Records for processing START

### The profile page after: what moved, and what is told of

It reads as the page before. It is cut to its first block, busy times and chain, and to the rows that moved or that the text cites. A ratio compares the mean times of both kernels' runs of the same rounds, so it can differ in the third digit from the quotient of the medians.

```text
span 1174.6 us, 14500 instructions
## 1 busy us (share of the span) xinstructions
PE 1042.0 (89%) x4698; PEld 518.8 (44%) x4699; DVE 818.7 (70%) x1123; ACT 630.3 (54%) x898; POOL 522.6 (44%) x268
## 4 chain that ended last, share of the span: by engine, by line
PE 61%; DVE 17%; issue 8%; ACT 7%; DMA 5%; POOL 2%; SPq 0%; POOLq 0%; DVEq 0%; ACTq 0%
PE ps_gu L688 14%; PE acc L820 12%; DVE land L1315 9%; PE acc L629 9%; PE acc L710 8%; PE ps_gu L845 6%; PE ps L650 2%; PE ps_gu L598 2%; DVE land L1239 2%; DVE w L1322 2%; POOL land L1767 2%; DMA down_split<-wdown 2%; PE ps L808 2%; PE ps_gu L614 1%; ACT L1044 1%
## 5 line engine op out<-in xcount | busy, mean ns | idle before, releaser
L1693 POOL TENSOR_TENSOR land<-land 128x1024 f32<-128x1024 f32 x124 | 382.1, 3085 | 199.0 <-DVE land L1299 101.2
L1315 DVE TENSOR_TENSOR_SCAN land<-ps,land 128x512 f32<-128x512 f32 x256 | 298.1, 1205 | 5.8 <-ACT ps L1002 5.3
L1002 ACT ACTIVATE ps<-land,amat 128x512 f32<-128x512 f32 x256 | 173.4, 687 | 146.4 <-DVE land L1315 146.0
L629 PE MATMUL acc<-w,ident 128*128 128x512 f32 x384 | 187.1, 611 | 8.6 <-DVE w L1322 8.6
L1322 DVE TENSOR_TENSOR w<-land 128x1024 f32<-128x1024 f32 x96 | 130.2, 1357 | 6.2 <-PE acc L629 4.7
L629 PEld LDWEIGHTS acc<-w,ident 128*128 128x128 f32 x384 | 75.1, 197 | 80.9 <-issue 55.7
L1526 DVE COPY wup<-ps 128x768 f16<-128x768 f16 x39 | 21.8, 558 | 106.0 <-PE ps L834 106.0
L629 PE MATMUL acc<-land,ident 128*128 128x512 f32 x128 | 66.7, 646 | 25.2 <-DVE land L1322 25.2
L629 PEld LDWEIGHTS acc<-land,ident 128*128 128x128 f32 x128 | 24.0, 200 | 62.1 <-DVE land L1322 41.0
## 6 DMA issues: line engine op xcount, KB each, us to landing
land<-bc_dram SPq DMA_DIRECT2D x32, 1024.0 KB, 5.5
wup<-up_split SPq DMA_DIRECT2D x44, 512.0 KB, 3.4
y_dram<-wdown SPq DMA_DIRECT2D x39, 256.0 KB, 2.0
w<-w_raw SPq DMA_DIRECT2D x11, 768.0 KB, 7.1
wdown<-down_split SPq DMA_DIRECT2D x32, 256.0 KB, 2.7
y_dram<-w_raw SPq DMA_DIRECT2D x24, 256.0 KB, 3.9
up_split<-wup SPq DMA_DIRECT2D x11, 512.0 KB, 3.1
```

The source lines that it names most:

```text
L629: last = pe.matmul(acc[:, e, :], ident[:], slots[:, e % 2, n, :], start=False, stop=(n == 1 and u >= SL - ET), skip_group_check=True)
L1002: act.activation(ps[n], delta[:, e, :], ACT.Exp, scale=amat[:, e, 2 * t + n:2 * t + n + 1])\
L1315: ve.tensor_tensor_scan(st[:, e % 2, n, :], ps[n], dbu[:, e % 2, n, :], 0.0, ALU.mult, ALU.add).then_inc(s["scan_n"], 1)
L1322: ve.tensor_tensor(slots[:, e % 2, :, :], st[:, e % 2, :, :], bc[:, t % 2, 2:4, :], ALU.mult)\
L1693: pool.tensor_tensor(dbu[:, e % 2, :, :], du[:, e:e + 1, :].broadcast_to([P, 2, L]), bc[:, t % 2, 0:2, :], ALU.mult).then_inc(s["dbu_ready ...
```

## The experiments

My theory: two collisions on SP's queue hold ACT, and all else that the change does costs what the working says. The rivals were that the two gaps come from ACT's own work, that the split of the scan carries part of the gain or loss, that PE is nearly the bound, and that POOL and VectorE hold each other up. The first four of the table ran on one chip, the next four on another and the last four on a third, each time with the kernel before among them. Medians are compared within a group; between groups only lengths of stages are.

Records for processing END
Records for processing START

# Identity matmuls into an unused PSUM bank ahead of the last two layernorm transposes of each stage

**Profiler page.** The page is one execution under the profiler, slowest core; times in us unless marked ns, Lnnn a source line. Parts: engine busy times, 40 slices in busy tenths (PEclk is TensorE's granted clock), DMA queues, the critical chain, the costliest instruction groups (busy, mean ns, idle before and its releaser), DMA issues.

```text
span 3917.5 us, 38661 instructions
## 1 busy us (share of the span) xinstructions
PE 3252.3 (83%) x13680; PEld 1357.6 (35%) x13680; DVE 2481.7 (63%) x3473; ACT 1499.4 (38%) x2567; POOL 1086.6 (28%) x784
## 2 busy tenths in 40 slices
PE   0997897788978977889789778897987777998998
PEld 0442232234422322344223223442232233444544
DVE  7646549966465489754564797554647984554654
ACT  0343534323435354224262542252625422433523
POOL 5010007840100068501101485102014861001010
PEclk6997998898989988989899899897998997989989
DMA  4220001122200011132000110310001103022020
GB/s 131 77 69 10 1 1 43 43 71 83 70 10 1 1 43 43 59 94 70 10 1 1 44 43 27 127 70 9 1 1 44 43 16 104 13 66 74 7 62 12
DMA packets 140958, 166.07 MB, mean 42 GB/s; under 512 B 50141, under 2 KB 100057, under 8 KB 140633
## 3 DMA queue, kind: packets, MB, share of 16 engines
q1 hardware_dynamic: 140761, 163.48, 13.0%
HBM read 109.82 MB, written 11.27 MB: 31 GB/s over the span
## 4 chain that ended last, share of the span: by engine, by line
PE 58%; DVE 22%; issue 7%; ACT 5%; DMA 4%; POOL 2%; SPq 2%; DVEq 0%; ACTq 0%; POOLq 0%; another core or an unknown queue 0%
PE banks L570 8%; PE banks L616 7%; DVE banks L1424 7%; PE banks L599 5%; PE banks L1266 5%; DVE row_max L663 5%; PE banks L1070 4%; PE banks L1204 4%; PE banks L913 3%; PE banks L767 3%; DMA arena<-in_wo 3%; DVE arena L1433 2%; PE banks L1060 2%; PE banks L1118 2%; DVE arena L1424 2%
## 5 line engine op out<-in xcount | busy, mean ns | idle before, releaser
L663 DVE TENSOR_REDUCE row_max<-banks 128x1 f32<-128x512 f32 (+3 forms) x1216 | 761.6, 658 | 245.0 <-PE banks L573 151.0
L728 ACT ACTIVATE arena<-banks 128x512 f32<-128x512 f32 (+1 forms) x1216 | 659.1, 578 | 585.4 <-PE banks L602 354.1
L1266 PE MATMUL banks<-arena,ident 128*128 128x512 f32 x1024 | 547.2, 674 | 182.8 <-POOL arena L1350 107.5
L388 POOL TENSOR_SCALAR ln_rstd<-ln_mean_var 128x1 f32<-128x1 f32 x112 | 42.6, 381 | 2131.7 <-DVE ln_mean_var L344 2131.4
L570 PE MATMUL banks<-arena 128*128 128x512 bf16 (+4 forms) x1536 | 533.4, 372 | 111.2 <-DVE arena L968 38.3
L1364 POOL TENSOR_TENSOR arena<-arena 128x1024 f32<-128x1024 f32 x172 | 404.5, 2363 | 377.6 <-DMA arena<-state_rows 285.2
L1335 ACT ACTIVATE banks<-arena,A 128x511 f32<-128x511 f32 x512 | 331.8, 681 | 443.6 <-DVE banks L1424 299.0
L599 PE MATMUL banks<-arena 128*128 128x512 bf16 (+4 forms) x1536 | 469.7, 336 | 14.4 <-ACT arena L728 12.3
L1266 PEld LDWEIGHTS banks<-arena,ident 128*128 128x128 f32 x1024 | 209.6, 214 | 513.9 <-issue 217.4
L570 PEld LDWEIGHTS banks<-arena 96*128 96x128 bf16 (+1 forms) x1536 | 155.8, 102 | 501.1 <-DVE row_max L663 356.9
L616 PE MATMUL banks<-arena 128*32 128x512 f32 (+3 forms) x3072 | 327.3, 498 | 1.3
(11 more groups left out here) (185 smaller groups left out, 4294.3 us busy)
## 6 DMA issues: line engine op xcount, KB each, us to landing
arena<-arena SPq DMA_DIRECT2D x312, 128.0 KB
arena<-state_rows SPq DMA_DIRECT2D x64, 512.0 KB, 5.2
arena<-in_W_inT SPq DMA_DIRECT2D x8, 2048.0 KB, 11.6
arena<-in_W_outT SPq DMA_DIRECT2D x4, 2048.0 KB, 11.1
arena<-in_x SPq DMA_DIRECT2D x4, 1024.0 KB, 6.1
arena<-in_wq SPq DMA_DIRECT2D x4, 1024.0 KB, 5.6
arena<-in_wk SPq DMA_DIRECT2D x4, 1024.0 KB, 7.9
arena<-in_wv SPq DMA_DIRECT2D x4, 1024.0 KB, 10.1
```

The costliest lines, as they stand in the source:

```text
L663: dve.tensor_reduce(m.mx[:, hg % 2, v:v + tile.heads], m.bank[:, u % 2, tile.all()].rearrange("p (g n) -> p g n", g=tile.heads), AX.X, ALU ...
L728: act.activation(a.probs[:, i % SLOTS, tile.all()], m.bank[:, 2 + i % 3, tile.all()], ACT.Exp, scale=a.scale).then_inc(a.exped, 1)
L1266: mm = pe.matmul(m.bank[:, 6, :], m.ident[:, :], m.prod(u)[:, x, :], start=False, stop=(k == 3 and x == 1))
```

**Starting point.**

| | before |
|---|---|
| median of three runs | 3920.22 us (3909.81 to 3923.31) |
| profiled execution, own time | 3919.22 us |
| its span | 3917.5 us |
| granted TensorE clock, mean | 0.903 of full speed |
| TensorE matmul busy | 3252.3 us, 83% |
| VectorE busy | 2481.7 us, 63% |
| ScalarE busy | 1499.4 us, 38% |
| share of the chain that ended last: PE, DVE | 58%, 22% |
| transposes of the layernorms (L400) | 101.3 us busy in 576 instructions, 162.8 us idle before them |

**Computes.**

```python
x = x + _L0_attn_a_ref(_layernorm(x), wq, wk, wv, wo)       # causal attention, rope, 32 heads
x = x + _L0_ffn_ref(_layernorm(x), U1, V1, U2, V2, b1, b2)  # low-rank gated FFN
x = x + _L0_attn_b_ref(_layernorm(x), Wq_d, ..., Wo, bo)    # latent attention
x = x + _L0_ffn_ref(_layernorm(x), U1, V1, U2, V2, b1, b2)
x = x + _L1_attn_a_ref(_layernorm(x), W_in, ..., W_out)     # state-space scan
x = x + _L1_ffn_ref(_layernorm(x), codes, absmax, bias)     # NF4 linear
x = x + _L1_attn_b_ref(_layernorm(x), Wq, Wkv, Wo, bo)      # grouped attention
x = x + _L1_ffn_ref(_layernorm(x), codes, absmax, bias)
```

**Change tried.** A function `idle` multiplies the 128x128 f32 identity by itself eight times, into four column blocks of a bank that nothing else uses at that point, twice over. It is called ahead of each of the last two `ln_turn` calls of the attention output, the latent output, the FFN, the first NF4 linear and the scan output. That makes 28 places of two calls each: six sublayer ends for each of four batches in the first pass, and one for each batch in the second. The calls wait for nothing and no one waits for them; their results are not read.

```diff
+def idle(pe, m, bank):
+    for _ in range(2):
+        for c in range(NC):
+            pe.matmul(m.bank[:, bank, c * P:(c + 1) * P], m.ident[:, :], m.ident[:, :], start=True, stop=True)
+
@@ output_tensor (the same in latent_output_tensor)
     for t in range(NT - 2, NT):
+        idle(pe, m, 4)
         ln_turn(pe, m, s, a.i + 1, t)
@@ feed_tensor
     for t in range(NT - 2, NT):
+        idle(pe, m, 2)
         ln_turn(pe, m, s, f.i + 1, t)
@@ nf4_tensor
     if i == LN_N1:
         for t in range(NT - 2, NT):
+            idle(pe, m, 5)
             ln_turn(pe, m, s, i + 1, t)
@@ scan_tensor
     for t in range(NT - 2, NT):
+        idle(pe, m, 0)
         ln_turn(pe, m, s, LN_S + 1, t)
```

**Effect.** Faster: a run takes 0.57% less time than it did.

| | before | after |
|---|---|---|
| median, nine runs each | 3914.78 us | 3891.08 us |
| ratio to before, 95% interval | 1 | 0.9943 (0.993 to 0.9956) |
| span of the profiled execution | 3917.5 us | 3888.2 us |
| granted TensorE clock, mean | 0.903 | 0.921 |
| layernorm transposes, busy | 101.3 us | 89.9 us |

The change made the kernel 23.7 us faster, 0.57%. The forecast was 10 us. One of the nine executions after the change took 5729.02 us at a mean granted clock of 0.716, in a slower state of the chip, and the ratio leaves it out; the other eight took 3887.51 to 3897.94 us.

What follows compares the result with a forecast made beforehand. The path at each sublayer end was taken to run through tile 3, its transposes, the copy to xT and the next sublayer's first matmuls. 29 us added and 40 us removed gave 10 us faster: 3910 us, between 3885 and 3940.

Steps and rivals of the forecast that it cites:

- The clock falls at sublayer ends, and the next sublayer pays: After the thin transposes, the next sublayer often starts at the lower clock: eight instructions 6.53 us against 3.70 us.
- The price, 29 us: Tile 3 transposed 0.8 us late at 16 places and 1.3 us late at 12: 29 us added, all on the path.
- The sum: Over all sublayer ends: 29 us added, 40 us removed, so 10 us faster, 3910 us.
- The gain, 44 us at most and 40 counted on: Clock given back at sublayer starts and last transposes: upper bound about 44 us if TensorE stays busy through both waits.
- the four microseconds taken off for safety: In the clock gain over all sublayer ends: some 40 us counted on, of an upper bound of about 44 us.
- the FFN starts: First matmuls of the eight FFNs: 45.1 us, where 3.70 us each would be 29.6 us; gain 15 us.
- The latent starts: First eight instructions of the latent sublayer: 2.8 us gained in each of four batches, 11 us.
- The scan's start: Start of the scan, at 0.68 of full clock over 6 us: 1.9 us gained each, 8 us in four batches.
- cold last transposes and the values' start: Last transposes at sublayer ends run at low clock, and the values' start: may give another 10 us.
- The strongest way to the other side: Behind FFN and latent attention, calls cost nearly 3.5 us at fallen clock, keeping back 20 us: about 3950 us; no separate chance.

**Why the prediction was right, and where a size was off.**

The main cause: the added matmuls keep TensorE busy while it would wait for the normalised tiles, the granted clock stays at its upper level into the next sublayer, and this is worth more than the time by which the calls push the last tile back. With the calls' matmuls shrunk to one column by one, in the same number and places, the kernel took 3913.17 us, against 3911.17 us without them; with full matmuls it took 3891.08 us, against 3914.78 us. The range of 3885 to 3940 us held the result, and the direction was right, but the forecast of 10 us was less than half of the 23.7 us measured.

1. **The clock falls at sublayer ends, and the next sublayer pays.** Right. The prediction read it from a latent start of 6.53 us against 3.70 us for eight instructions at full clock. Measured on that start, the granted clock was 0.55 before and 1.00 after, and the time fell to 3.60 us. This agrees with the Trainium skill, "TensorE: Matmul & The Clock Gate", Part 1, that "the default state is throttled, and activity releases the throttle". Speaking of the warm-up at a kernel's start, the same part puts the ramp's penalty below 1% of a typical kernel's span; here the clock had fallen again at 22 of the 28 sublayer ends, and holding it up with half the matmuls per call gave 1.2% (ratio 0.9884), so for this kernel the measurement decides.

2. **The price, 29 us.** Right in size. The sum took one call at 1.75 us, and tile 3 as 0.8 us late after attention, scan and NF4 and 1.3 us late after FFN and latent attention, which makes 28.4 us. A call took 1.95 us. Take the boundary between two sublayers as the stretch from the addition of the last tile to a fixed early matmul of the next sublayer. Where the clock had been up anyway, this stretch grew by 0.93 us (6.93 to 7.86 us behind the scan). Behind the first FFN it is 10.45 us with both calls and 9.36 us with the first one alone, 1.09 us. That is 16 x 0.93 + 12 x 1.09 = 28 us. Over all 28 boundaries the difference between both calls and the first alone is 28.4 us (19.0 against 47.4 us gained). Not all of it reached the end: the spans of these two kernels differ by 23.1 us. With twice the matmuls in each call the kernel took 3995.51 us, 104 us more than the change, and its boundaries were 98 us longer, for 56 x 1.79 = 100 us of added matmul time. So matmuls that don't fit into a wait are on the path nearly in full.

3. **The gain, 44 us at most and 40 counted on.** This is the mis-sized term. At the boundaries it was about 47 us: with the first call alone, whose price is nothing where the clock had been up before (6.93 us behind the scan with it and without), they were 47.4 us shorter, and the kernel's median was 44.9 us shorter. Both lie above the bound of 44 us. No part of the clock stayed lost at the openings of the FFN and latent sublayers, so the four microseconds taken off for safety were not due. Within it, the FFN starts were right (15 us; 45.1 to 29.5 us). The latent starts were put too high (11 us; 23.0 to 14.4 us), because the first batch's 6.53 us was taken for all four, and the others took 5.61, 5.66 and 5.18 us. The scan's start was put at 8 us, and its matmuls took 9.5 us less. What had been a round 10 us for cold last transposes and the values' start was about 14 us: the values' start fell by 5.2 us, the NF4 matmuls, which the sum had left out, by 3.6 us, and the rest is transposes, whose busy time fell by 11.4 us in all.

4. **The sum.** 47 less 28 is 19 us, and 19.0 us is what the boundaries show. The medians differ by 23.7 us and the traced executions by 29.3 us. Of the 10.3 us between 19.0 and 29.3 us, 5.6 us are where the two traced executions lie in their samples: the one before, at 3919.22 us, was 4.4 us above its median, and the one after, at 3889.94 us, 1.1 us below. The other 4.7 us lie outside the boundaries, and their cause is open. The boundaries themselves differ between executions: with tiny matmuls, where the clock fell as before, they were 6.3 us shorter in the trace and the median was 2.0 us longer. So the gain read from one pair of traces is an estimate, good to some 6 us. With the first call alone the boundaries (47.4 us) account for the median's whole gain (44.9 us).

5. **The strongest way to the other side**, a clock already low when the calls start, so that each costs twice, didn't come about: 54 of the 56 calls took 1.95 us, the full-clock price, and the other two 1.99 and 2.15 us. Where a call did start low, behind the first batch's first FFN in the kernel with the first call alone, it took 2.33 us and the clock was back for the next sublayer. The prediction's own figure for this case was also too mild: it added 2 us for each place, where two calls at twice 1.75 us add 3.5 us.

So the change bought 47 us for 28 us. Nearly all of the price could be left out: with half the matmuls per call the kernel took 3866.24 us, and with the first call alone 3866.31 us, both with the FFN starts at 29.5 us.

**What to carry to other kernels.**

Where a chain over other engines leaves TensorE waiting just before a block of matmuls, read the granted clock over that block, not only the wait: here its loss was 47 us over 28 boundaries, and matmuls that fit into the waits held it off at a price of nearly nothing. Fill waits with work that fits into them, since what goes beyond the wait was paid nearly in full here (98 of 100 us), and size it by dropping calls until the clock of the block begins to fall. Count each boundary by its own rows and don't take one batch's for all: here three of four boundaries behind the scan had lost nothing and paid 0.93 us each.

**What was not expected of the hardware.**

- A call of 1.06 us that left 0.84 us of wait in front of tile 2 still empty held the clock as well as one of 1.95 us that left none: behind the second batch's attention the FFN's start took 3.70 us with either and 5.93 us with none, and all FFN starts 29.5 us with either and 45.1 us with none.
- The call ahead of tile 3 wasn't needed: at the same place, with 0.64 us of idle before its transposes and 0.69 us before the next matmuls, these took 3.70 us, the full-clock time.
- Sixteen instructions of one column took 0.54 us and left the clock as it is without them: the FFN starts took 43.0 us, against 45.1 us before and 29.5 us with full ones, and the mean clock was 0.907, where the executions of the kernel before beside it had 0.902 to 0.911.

Records for processing END
Records for processing START

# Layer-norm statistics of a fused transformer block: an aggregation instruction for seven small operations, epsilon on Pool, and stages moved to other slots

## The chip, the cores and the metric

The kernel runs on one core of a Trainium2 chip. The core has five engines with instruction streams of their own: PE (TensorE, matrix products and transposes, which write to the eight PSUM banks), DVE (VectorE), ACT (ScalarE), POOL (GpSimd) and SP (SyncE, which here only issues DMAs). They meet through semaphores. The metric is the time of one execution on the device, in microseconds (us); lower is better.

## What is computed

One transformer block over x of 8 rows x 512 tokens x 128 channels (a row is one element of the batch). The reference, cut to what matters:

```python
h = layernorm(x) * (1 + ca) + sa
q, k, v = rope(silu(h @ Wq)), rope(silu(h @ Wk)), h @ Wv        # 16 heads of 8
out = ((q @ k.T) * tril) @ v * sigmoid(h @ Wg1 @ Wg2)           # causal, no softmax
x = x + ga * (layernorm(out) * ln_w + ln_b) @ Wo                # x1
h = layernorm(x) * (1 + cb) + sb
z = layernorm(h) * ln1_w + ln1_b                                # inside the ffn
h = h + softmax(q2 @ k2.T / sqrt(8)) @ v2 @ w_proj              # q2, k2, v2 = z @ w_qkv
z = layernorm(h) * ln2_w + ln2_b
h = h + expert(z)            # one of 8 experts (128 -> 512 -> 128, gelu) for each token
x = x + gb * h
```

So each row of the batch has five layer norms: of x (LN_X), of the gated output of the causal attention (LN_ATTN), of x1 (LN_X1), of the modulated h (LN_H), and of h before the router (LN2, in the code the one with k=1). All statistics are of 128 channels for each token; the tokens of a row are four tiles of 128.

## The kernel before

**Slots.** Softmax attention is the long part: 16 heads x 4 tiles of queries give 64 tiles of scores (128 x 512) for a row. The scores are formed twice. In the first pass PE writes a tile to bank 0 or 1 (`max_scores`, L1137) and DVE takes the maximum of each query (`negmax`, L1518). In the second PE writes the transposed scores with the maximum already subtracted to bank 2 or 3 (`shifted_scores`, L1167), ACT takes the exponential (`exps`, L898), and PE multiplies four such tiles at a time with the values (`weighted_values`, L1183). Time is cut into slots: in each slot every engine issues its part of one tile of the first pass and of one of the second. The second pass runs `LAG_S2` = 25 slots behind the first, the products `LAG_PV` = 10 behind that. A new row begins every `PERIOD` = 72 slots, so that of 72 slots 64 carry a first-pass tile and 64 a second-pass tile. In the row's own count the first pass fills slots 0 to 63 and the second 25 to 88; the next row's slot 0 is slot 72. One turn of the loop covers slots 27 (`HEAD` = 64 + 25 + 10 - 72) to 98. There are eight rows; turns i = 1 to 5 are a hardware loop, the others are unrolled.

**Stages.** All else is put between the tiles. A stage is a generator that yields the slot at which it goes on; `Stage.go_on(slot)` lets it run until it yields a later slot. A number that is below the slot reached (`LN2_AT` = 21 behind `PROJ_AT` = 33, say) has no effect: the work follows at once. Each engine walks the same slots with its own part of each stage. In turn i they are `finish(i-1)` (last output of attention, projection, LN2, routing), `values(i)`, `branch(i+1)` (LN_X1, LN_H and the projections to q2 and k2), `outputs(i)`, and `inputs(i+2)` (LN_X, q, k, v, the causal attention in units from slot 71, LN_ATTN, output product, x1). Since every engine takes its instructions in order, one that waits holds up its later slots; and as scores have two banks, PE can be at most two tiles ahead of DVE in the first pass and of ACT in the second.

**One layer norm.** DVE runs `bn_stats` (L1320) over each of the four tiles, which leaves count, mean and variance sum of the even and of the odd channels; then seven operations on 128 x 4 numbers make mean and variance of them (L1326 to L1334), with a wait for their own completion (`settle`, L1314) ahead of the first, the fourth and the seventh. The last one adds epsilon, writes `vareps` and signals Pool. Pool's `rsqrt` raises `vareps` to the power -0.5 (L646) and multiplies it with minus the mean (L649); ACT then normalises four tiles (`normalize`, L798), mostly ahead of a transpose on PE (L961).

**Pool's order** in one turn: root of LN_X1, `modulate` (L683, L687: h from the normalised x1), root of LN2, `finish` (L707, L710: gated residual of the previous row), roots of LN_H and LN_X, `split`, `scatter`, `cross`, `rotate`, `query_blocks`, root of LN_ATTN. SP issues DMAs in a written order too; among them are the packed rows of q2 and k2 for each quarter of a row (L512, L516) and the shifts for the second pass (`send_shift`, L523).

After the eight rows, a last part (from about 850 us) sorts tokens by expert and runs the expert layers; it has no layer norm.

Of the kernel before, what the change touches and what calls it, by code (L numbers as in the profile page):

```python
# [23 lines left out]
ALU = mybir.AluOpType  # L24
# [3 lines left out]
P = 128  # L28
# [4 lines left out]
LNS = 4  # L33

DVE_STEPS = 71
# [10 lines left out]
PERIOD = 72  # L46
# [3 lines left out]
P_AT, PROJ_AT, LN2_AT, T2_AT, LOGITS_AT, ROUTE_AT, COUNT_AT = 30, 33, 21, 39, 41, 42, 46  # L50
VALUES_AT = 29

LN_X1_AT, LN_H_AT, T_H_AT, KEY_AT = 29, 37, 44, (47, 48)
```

Records for processing END

> _Work to complete_
Would you please copy each line of the listing that contains the word "stop"?

> _Response to the task_
L629: last = pe.matmul(acc[:, e, :], ident[:], slots[:, e % 2, n, :], start=False, stop=(n == 1 and u >= SL - ET), skip_group_check=True)
L1266: mm = pe.matmul(m.bank[:, 6, :], m.ident[:, :], m.prod(u)[:, x, :], start=False, stop=(k == 3 and x == 1))
+            pe.matmul(m.bank[:, bank, c * P:(c + 1) * P], m.ident[:, :], m.ident[:, :], start=True, stop=True)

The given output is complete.